Elisabeth si siede sul letto, si toglie gli occhiali appoggiandoli sul comodino, incrocia le gambe e lo guarda con un’espressione strana, almeno per Dean. Non è arrabbiata – non sembra esserlo –, è… tranquilla, oserebbe dire che è addirittura a suo agio. Dean non capisce come sia possibile e sente il bisogno di parlare, di rompere quel silenzio così assordante. «Senti, io—» non riesce neanche a concludere mezza frase che Elisabeth alza un braccio e la mano aperta davanti a lui è un chiaro invito a fermarsi.
 
«E’ colpa mia» Dean sgrana gli occhi, confuso. Da quando se comincia ad urlare e si comporta come una donnetta frustrata la colpa è degli altri? «Sono stata invadente, non era mia intenzione».
 
Gli sorride appena, invitandolo a sedersi sul letto e lui accetta di buon grado, continuando a fissarla confuso.
 
«Io e papà non parliamo molto» un’altra pausa, e c’è qualcosa di stonato in questa frase, una nota negativa «E sicuramente non ci scambiamo pettegolezzi» sorride, mentre Dean continua ad ascoltarla attento «Lui mi ha solo detto che venivano a trovarlo un amico ed i suoi due figli.
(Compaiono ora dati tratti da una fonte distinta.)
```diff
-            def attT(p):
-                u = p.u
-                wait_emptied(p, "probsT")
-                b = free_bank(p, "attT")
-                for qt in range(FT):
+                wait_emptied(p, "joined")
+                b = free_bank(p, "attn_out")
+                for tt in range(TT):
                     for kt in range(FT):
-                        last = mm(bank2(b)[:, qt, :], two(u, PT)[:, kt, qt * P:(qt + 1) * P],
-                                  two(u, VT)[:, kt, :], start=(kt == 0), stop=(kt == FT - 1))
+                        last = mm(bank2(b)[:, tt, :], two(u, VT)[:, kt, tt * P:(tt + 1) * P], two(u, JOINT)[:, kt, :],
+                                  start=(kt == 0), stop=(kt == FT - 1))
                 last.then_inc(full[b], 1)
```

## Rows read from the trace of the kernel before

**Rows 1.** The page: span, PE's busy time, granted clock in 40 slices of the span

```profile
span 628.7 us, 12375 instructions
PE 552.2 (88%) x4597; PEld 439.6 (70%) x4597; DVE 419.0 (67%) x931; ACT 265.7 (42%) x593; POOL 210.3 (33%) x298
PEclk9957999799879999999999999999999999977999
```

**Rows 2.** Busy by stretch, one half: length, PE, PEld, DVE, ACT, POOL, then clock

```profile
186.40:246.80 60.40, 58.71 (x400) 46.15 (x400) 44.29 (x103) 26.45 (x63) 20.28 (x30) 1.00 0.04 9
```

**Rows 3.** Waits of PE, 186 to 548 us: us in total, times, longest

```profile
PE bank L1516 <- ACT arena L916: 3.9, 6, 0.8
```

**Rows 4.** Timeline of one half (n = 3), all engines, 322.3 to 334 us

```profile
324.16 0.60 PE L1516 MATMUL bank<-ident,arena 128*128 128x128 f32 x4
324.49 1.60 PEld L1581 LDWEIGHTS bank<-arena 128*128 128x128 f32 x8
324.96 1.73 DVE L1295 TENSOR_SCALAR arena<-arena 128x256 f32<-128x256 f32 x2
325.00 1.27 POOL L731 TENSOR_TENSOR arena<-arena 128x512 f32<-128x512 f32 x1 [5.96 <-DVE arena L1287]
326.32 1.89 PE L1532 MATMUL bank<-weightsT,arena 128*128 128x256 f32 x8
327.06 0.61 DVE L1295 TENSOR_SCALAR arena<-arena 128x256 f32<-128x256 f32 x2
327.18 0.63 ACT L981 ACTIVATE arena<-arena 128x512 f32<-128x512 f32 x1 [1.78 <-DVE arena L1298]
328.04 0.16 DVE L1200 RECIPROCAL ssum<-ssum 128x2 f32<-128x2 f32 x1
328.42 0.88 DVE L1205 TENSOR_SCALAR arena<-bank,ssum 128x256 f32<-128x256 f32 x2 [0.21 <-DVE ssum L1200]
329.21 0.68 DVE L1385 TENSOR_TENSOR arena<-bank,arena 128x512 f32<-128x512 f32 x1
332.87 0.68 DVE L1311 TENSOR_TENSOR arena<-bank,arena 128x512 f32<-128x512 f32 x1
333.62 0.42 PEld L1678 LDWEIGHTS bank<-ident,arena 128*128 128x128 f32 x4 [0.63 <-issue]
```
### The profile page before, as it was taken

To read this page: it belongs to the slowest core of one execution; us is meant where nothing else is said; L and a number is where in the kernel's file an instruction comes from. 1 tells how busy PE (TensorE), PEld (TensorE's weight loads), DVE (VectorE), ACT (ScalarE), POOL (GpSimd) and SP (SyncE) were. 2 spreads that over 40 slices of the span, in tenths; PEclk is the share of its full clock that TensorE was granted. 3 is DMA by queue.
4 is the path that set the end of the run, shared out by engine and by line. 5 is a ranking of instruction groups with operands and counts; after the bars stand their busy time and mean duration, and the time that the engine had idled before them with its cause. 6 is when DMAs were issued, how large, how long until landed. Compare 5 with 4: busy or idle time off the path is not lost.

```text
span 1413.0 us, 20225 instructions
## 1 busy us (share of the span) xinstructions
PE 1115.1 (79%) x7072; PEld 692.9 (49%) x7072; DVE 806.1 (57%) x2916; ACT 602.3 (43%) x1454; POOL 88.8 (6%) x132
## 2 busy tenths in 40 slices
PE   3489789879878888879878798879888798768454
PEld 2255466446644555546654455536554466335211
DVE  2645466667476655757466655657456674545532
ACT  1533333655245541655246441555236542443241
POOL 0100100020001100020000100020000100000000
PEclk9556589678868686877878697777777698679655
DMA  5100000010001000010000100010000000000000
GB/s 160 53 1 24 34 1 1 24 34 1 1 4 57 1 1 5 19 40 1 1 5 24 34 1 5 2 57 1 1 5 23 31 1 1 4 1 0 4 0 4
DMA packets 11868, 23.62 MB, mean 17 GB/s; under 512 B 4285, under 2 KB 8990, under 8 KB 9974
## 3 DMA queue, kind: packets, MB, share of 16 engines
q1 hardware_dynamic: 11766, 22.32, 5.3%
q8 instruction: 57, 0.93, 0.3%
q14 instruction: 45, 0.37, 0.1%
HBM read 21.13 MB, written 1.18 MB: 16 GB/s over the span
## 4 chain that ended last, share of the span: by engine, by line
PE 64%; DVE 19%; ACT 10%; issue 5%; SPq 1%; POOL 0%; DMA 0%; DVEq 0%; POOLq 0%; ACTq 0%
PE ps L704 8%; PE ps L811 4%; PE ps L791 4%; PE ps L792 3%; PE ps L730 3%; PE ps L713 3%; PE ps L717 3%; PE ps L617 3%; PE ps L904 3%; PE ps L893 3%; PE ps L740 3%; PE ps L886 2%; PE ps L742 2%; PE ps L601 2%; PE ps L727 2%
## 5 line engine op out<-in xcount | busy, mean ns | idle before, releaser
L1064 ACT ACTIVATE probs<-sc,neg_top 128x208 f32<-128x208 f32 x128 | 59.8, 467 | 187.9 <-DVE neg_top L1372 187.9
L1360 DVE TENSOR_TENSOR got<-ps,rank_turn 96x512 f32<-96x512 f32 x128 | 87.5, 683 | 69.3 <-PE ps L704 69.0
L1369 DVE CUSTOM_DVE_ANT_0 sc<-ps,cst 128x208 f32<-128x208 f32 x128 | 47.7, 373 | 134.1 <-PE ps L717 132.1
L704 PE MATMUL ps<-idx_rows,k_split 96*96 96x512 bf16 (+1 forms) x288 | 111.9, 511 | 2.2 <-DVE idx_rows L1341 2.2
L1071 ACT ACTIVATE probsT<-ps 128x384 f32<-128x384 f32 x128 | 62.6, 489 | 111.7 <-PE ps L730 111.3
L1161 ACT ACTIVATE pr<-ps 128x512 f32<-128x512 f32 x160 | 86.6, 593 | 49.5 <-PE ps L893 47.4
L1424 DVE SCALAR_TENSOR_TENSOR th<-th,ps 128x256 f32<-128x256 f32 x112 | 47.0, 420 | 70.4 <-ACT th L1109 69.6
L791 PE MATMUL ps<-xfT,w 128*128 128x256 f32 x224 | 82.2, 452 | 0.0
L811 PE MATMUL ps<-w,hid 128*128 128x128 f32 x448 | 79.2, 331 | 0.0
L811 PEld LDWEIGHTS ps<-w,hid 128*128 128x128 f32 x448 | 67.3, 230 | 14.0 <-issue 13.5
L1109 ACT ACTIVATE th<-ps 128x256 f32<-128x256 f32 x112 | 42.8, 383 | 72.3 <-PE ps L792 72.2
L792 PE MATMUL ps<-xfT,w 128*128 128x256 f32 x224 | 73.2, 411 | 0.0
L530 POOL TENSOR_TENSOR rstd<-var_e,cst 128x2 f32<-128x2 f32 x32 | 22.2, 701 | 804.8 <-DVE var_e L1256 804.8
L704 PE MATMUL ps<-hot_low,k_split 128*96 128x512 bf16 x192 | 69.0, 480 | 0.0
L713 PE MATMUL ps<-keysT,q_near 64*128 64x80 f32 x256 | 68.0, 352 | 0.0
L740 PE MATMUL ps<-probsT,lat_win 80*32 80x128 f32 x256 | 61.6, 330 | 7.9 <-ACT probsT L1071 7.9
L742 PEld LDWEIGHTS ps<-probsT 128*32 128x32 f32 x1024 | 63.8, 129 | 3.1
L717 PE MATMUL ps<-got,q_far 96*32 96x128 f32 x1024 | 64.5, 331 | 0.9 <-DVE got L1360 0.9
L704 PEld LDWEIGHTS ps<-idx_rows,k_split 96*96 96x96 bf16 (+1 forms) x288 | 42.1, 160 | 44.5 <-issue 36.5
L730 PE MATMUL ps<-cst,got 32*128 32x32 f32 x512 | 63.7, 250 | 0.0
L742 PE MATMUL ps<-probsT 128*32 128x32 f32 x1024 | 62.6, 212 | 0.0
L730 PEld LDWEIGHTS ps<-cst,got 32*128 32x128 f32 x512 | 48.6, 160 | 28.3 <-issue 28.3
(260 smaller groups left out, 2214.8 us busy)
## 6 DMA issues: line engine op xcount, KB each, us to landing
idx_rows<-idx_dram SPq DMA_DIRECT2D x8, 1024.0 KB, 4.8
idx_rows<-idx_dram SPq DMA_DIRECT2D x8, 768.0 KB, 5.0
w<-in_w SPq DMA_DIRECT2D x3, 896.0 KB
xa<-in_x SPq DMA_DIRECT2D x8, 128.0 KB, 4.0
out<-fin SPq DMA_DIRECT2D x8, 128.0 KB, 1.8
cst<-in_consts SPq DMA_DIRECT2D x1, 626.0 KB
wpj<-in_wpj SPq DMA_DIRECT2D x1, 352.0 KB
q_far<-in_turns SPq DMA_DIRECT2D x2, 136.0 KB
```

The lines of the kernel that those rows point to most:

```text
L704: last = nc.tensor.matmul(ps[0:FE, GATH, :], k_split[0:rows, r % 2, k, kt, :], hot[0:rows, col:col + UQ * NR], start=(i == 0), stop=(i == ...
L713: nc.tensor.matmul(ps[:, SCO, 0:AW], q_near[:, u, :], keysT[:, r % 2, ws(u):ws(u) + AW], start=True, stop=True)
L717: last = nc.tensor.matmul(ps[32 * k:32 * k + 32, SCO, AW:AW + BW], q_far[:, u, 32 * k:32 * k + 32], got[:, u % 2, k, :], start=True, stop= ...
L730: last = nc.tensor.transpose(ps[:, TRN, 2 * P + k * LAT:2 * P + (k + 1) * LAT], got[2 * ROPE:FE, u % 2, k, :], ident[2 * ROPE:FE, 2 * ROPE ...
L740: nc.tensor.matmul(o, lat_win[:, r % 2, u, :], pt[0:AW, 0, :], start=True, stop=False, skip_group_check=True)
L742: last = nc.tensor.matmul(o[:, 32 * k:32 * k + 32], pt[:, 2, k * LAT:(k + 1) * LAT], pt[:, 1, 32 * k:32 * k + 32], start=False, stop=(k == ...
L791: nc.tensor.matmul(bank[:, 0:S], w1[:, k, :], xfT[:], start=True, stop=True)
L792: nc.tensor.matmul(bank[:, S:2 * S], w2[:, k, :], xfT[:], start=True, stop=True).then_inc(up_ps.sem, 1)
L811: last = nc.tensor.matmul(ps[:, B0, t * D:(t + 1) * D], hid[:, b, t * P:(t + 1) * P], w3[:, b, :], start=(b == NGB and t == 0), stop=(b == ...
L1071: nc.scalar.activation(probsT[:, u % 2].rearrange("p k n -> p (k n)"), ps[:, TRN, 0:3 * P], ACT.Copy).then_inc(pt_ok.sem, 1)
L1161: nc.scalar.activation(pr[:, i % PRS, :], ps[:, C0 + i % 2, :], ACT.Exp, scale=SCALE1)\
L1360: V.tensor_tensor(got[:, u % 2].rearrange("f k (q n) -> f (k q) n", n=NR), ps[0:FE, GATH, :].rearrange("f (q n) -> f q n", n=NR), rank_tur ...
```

Siete arrivati in due, mi sono chiesta perché, ma neanche mi interessa dove sta tuo fratello, era solo un modo per fare conversazione visto che dovremo passare del tempo insieme, da ora in poi».
 
Dean annuisce e abbassa lo sguardo. Per un attimo si sente così piccolo e così… così idiota.
 
«Ti ho osservato un po’ e… beh, non credo tu viva un’esistenza felice» Dean rialza lo sguardo e si sorprende a constatare quanto lei sembri non avere alcun problema a dire una cosa del genere, come se fosse una frase qualunque, come se avesse appena detto oggi ho comprato un vasetto di marmellata e non descritto la sua vita in sette parole «Ma forse nessuno ne ha davvero una. Ognuno ha problemi di vario tipo, piccoli o grandi. Per esempio, io avevo una madre praticamente perfetta. Ero la persona più importante per lei e lei per me. Ha sacrificato tutto per crescermi ed io ho sempre cercato di non essere un peso per lei, ma ogni volta che le dicevo che avevo questa paura, lei mi zittiva e mi abbracciava forte. Mi diceva sempre che ero il suo piccolo angelo, poi è morta e forse ora è lei ad essere diventata un angelo, chi lo sa».
 
Dean non può non chiedersi se quella che si trova di fronte è una persona religiosa o se il suo è semplicemente un modo di dire. La guarda negli occhi e c’è tanta tristezza in quelle due pozze blu ma nessuna traccia di lacrime in arrivo, nessun piagnisteo, niente, solo sconforto e una ferita che probabilmente non si sanerà mai e nessuno più di Dean può capirlo. Proprio lui, che pensa alla mamma ogni giorno.
 
«Perché mi racconti questa cosa?»
 
Elisabeth sorride e la tristezza nei suoi occhi sembra essere quasi scomparsa. «Da qualche parte dobbiamo pur cominciare, no? Tu non parli, parlo io».
 
Dean annuisce, stringendo le labbra in una linea sottile. Qualche domanda si infila nella sua testa, ma non è ancora il momento di indagare. Verrà il tempo di farlo, è ancora presto.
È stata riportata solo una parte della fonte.